Engineering Playbook

IDPs & Portals

Internal Developer Platforms, Backstage, and the Service Catalog.

Internal Developer Platforms (IDP)

As an organization scales, "You build it, you run it" becomes "You build it, you drown in it."

Developers spend too much time fighting Terraform, finding documentation, or figuring out who owns service-x. An IDP solves this by providing a unified interface for the underlying platform.

The Service Catalog

The core of any IDP is the Catalog. It answers:

  1. Ownership: Who owns this service? (Team, Slack channel, PagerDuty).
  2. Metadata: What language is it? Java? Go?
  3. State: Is it in Prod? Where is the CI pipeline?

Backstage (Spotify)

The open-source standard for building IDPs. It is a centrally managed portal that aggregates plugins.
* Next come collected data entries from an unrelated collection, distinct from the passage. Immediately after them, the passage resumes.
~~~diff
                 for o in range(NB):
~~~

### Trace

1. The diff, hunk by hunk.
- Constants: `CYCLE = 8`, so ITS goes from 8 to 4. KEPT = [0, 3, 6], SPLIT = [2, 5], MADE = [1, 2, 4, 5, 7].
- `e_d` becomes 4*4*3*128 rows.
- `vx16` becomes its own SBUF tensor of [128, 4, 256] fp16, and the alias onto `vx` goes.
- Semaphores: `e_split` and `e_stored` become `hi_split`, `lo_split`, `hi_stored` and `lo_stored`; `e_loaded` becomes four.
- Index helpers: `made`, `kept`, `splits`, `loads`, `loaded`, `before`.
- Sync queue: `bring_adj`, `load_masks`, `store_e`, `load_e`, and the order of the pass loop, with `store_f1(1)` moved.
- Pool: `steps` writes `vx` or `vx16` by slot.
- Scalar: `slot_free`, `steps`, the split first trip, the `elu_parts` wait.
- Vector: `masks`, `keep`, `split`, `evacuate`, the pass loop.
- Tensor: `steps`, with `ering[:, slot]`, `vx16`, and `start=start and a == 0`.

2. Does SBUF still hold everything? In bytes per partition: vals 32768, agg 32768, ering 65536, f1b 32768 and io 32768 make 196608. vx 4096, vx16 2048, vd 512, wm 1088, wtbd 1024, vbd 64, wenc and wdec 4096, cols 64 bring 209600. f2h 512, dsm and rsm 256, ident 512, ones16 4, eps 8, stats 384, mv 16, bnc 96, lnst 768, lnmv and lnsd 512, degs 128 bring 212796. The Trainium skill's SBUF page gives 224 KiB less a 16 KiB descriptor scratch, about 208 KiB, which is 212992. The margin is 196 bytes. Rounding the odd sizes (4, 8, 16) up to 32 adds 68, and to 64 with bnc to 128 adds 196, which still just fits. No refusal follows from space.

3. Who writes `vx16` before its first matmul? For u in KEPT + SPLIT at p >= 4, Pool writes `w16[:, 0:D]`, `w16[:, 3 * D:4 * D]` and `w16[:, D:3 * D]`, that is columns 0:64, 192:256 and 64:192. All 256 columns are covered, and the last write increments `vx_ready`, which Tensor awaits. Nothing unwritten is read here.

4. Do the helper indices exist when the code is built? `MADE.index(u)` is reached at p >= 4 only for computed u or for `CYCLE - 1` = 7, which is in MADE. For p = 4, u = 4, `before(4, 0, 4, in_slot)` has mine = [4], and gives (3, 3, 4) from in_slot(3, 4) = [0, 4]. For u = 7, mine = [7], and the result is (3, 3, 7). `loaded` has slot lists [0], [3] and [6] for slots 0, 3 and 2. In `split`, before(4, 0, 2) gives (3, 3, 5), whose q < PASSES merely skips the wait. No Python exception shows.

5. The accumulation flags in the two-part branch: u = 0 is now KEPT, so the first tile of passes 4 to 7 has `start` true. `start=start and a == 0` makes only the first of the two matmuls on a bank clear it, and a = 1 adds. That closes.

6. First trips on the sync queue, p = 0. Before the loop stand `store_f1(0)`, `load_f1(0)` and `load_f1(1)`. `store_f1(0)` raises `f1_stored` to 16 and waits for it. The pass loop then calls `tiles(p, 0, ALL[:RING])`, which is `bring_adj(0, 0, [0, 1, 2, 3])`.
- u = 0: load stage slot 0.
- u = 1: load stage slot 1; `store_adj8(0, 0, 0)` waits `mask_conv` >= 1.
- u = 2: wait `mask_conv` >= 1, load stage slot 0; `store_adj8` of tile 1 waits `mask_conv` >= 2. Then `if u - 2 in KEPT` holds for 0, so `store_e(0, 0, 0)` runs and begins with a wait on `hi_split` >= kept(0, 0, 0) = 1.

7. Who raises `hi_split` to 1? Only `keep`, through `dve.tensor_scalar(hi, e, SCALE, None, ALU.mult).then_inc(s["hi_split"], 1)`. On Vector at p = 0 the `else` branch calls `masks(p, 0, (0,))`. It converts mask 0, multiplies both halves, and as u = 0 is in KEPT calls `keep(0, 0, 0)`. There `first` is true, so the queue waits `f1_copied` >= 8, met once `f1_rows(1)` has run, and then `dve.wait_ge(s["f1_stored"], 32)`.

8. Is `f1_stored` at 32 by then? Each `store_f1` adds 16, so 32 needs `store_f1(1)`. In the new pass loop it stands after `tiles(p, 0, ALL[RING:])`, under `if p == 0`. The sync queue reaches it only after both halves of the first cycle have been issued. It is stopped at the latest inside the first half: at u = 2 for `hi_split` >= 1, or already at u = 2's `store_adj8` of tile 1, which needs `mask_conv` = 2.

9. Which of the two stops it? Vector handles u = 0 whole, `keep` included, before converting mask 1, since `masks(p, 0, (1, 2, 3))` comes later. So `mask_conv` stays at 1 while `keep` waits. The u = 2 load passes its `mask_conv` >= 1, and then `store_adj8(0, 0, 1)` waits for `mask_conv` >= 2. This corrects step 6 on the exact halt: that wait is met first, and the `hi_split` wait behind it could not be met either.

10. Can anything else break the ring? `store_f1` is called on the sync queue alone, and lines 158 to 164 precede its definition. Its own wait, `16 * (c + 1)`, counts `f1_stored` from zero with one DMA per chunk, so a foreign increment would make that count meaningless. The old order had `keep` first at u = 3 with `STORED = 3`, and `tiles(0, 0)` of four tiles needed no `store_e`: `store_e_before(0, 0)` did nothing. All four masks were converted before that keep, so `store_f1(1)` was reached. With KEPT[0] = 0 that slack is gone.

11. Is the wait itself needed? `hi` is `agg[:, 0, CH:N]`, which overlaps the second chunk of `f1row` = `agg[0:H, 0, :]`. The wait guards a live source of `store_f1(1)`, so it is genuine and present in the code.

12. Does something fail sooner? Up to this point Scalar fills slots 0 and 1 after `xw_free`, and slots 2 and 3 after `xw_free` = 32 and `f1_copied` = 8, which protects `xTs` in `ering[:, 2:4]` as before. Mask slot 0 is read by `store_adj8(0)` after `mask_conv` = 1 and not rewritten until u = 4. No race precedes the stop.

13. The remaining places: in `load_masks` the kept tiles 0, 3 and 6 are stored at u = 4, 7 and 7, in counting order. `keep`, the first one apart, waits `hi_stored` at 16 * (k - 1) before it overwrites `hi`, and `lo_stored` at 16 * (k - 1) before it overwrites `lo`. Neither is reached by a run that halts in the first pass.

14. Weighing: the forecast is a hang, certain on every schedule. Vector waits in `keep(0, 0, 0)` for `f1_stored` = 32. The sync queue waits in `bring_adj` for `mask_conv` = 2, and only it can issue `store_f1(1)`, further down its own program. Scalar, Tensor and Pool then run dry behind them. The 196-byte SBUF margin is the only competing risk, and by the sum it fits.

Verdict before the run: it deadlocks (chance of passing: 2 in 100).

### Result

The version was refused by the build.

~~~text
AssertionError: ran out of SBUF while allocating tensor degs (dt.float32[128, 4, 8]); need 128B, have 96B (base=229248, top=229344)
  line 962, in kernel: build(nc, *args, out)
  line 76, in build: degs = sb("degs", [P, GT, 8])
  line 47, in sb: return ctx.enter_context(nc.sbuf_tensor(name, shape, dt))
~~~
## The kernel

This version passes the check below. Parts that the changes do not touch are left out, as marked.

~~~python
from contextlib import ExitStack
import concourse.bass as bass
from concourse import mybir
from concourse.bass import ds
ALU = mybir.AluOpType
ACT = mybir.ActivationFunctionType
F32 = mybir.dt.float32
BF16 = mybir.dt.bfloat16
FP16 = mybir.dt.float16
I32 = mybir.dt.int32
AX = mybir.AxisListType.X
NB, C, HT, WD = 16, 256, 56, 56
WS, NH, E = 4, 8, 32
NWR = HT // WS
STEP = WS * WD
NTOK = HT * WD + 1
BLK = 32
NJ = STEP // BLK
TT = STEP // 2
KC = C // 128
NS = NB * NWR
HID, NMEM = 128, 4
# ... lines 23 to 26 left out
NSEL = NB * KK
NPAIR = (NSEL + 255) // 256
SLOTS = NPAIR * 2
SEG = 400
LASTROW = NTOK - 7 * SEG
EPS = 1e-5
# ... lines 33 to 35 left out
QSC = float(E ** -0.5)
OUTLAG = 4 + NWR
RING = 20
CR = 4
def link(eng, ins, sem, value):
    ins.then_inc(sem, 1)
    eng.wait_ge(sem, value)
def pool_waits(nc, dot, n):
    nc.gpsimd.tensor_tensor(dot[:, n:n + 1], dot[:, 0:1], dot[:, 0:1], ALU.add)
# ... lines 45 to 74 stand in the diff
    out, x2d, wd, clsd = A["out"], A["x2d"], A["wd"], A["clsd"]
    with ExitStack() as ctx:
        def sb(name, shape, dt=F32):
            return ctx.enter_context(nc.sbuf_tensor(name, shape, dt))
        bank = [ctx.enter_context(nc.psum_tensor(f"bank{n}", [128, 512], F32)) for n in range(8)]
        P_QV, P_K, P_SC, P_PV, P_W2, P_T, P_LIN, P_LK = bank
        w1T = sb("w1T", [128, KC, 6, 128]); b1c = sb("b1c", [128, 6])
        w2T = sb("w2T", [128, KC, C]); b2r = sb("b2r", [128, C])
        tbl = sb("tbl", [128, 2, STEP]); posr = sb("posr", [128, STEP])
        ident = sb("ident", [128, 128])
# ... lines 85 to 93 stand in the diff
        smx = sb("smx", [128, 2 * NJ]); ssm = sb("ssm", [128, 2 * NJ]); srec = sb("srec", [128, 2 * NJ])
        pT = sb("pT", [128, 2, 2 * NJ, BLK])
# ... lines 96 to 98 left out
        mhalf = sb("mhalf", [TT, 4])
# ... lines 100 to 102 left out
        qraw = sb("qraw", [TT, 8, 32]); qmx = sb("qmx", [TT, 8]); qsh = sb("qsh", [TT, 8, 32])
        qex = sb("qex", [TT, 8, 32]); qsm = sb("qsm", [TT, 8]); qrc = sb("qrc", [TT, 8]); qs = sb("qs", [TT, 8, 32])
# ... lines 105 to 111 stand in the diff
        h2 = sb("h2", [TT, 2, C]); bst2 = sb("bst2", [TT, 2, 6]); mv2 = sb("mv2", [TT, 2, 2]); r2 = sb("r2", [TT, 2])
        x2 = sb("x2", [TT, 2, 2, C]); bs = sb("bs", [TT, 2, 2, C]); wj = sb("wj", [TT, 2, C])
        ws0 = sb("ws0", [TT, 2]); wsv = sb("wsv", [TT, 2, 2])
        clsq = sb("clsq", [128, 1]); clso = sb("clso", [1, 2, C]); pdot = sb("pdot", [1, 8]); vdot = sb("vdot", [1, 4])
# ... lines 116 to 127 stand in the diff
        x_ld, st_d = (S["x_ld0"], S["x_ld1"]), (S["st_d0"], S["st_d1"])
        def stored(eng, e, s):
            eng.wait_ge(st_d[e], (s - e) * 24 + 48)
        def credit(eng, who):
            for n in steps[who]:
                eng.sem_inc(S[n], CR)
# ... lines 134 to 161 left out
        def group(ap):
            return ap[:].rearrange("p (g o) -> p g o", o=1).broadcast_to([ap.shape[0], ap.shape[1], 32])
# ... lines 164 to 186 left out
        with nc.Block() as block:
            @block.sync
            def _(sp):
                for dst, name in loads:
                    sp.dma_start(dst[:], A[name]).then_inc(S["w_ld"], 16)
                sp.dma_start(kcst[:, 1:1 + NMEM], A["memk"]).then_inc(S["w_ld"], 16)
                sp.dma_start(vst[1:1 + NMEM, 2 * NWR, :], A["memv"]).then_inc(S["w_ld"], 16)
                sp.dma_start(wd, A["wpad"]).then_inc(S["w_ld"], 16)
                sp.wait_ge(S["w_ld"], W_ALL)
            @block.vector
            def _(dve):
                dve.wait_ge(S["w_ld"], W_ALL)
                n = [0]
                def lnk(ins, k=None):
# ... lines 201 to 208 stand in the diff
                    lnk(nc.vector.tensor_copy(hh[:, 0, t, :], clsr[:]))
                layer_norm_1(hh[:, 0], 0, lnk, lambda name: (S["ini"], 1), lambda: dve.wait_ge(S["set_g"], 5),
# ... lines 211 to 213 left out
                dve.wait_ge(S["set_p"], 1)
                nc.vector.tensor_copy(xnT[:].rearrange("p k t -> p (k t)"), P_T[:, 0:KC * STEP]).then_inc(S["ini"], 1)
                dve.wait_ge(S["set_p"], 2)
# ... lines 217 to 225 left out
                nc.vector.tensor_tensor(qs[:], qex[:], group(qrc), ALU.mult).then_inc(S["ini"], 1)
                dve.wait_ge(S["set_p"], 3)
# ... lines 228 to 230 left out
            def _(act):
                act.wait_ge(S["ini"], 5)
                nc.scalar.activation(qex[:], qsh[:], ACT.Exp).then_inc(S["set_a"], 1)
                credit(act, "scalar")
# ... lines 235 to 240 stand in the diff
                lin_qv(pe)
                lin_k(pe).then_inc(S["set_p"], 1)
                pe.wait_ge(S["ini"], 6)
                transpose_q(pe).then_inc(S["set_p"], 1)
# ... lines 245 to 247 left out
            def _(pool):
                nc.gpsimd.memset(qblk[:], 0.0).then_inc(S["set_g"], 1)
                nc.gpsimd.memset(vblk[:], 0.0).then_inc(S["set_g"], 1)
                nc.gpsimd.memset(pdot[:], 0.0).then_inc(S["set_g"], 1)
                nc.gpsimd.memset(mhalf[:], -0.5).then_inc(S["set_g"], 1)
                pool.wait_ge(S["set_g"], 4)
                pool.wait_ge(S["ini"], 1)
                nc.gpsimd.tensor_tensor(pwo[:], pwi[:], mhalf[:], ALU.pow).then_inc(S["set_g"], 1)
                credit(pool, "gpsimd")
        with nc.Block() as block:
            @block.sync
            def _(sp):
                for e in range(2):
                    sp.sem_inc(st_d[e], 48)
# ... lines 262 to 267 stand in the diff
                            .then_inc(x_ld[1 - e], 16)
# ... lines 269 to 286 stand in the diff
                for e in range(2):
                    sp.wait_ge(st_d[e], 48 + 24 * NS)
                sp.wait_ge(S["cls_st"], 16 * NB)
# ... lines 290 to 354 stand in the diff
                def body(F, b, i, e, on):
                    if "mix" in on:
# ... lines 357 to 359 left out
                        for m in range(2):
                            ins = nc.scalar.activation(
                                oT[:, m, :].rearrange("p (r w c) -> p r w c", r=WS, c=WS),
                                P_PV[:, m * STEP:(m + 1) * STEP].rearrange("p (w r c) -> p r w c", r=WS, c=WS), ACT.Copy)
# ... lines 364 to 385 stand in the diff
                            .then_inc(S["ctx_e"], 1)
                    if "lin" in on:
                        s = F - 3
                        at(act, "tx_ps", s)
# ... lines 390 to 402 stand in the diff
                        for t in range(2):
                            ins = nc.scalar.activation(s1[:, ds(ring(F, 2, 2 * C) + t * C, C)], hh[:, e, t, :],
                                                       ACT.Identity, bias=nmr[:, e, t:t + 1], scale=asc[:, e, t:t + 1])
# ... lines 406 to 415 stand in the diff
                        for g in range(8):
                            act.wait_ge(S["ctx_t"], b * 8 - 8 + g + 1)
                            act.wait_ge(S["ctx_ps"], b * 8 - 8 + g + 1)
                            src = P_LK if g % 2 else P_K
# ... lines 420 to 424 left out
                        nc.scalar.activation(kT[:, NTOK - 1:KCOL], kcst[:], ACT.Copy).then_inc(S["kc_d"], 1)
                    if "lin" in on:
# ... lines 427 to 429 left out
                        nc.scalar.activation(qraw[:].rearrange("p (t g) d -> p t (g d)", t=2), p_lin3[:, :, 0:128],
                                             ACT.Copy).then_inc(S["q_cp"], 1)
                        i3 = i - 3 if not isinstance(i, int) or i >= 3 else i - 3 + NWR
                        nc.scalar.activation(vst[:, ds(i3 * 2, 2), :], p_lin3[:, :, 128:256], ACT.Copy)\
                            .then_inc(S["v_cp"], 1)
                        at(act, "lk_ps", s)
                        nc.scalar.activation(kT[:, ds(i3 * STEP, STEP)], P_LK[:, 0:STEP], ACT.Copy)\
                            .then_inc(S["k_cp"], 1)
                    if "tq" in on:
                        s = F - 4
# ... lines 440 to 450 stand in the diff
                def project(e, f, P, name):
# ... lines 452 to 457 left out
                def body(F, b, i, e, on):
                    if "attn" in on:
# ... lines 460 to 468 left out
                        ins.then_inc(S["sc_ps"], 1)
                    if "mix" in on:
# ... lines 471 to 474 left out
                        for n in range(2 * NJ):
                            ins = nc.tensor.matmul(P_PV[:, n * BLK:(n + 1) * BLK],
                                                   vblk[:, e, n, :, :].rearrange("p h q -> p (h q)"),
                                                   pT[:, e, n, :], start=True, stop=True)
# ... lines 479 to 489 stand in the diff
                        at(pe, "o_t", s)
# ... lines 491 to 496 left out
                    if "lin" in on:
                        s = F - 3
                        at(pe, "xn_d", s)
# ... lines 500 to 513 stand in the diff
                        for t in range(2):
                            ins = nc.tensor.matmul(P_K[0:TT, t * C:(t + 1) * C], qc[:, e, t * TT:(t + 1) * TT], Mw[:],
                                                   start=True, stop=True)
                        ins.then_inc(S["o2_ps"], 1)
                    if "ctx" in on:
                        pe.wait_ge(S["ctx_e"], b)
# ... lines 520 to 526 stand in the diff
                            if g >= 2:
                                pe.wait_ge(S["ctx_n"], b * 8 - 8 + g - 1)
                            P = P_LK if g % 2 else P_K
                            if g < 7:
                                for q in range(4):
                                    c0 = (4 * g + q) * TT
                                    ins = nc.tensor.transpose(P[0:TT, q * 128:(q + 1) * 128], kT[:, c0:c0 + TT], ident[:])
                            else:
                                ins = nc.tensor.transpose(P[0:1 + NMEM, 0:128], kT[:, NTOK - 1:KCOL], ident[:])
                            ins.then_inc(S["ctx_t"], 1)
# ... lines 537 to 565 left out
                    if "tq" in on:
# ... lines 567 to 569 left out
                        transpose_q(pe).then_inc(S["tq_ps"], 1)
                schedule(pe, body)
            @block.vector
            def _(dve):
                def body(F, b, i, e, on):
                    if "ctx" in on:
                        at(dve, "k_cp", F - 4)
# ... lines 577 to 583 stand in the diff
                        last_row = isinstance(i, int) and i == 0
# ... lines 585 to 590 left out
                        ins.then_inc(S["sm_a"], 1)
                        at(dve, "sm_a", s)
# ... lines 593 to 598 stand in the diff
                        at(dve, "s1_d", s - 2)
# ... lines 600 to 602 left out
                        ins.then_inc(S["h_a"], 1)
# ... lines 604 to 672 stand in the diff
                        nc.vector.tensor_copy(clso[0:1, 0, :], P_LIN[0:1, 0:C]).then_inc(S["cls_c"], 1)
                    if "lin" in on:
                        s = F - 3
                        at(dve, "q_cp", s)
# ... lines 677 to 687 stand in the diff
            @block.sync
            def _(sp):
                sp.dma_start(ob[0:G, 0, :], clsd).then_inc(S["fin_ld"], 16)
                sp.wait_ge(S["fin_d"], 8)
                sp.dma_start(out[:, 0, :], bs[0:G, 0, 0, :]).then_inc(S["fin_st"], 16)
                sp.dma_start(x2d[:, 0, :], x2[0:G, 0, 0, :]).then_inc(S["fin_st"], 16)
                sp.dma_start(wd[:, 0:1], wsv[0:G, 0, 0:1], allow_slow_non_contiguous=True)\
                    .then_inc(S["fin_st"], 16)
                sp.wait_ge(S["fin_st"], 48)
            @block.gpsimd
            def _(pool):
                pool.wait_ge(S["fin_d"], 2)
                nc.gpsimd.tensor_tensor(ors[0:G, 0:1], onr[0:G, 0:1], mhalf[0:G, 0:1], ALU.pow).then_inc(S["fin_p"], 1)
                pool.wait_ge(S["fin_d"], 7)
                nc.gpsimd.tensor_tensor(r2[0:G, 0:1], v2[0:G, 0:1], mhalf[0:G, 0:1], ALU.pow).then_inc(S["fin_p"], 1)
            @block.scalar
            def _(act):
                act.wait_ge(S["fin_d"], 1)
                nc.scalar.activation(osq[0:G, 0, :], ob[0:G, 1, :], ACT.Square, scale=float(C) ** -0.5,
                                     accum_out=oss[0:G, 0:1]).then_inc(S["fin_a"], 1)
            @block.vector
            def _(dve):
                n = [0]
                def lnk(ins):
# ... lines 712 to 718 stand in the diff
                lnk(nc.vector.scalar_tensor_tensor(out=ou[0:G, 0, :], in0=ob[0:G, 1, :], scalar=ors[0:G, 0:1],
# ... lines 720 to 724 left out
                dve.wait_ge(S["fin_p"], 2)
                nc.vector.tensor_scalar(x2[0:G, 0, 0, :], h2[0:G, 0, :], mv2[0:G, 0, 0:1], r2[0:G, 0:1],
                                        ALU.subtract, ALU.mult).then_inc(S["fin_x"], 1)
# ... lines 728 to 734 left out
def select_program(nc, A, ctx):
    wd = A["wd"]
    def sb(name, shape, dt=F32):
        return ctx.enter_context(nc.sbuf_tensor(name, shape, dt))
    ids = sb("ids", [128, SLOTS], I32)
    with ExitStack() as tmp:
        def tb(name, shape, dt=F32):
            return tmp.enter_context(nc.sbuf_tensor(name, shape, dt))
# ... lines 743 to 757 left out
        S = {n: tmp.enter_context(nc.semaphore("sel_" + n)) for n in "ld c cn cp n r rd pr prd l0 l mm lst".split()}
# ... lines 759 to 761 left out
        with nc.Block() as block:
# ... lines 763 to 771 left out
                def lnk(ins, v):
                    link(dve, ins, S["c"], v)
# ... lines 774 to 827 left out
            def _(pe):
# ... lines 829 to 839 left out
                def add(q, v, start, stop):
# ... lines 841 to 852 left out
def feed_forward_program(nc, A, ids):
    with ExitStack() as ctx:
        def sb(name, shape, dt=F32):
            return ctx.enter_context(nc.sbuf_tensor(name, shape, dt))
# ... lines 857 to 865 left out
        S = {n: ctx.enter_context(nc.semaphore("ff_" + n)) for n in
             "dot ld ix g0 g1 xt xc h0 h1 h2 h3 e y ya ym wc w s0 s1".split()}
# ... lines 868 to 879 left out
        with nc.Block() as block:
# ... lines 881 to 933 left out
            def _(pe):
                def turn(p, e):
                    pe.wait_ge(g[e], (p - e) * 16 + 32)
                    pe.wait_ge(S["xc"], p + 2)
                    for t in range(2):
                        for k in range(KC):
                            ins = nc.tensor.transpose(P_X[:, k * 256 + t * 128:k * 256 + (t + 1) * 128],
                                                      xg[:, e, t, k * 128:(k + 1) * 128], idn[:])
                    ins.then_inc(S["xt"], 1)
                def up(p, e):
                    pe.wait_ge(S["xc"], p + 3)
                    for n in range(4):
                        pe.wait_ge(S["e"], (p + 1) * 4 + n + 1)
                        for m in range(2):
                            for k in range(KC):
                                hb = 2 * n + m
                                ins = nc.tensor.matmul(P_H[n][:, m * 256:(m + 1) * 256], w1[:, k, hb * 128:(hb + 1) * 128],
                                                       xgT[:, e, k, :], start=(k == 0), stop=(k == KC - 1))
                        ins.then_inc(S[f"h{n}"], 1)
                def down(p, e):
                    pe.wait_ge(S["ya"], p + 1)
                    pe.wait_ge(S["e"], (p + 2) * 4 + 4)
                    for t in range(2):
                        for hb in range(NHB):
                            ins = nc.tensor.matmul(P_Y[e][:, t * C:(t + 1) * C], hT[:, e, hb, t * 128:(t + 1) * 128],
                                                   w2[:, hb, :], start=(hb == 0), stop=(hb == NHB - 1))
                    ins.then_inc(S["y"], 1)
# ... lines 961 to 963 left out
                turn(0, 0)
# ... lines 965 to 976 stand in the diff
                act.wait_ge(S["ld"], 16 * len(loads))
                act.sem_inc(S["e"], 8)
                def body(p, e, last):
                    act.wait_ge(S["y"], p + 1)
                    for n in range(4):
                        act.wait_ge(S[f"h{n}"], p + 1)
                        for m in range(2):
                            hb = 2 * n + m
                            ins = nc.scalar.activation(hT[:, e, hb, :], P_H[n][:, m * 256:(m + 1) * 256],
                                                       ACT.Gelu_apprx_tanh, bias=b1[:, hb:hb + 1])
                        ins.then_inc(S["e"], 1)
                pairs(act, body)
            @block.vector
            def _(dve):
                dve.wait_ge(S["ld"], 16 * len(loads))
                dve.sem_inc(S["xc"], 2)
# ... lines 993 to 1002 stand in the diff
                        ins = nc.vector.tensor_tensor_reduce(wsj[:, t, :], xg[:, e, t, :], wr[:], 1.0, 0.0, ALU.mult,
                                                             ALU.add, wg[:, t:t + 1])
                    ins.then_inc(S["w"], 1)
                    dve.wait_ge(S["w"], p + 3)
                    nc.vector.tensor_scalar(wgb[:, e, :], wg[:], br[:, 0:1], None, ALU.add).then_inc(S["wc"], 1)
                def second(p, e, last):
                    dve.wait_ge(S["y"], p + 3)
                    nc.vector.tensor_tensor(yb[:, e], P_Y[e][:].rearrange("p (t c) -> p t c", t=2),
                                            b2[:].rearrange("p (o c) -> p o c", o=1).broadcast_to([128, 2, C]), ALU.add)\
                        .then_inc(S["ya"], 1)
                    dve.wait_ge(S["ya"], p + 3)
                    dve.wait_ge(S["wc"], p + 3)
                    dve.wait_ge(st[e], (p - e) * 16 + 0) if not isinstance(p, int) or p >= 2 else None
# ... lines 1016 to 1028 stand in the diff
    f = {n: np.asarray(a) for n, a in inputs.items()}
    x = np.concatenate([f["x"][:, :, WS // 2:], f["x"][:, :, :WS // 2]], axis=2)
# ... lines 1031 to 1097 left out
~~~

  • Software Templates: Click a button -> Get a "Hello World" repo with CI/CD + Infra set up.
  • TechDocs: Markdown documentation living with the code, rendered in the portal.
  • Scorecards: Does this service meet our standards? (Has Readme? Has Alerting?)

Port / Cortex / Compass

Building Backstage is hard (it's a TypeScript app you have to maintain). SaaS alternatives like GetPort, Cortex, or Atlassian Compass provide the IDP experience out of the box.


The Maturity Model

  1. Wiki Page: A static list of services on Confluence. (Rotts instantly).
  2. Spreadsheet: Slightly better, but manual updates fail.
  3. Automated Catalog: Reads catalog-info.yaml from Git repos. (Backstage model).
  4. Self-Service Platform: Developers can click "Provision DB" and get an RDS instance without opening a ticket.

Product Thinking

Your Platform is a Product. Your developers are your Customers.

If the IDP is harder to use than the AWS Console, they won't use it. Measure adoption. Iterate based on feedback.